Henin's fathe, Pierre-Yves Henin, told AFP the men were "about to get on a plane to come back," and that their morale was "particularly good." He told BFM-TV the family had been aware of recent "contacts," and had hoped they would "prove fruitful," but that the news that his son was free was nonetheless a surprise.
The head of Europe 1, Denis Olivennes, described emotional scenes in the office. "It is an immense joy, we are in tears," he said. "We have endured 10 months of terrible anxiety and anguish. Now they are freed, I have no words to describe how it feels. I want to thank the authorities that have permitted their liberation, all those who mobilised, the families... the list is too long."
The four men's liberation comes weeks after two Spanish journalists taken hostage in Syria by an Al-Qaeda-linked group called the Islamic State of Iraq and the Levant also walked free. El Mundo correspondent Javier Espinosa, 49, and freelance photographer Ricardo Garcia Vilanova, 42, were released and handed over to the Turkish military last month. They had been in captivity since September.
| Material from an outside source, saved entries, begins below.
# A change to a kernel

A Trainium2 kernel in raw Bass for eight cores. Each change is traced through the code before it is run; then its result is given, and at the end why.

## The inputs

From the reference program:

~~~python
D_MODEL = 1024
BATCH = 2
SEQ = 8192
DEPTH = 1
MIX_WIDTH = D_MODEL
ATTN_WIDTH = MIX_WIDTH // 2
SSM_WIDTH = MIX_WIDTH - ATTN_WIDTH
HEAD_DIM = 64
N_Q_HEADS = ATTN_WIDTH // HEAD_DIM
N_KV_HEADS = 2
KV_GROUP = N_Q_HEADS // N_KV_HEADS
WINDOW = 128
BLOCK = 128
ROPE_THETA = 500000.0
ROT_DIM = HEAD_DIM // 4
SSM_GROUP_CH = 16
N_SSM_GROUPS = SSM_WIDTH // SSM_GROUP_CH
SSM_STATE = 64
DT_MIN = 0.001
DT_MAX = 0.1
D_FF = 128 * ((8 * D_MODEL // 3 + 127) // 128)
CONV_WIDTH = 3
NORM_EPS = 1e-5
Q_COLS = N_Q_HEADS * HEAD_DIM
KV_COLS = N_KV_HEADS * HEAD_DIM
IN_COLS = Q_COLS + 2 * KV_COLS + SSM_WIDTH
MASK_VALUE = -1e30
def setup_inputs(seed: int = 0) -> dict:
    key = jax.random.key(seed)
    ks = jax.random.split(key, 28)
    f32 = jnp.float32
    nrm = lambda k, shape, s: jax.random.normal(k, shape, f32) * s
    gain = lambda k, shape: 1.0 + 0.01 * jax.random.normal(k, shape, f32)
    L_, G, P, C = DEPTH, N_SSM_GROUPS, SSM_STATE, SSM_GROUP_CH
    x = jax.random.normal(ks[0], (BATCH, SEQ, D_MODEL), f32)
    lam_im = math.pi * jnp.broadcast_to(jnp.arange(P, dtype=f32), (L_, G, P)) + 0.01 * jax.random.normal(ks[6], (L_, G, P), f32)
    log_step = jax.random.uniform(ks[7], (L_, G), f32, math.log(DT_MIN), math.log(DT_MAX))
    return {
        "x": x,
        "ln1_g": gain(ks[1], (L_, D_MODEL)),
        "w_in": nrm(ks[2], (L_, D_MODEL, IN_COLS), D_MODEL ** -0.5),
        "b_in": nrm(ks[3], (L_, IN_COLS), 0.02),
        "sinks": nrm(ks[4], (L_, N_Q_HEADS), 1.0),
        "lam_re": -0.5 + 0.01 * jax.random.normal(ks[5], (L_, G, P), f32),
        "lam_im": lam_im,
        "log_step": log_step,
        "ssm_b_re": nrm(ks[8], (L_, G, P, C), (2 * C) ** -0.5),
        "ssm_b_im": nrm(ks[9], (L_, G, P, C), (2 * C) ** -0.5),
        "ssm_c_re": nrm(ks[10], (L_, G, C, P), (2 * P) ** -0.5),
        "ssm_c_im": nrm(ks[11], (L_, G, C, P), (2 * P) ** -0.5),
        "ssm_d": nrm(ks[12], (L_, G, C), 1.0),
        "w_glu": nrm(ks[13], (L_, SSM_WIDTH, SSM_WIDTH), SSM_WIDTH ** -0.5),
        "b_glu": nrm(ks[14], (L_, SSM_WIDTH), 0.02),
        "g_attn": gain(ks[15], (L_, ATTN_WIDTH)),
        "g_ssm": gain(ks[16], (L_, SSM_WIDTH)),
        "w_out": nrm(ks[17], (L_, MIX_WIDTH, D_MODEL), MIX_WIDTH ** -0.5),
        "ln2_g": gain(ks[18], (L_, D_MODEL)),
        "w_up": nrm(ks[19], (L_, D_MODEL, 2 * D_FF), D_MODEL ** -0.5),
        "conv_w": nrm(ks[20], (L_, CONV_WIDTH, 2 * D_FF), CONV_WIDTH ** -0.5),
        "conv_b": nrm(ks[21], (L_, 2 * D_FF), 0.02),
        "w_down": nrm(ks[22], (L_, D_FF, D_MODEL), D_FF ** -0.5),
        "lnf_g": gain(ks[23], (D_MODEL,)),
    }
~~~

Thanking "all those who contributed to the successful outcome," the president said the men would return to France "in the coming hours." He reaffirmed his "deep commitment to the freedom of the press, which demands respect for the security and integrity of journalists in their role of providing information." Hollande said his attention was now with two other French citizens still held in the Sahel region of Africa, reaffirming his determination to obtain their release.
Among those still being held in Syria are U.S. journalist James Foley, who had been working for Global Post, Agence France-Presse and other international media and went missing in November 2012, and Austin Tice, who disappeared in August the same year.
The New-York based Committee to Protect Journalists said in a report Wednesday that Syria was the most dangerous country for journalists, highlighting a rising number of "targeted killings" of reporters.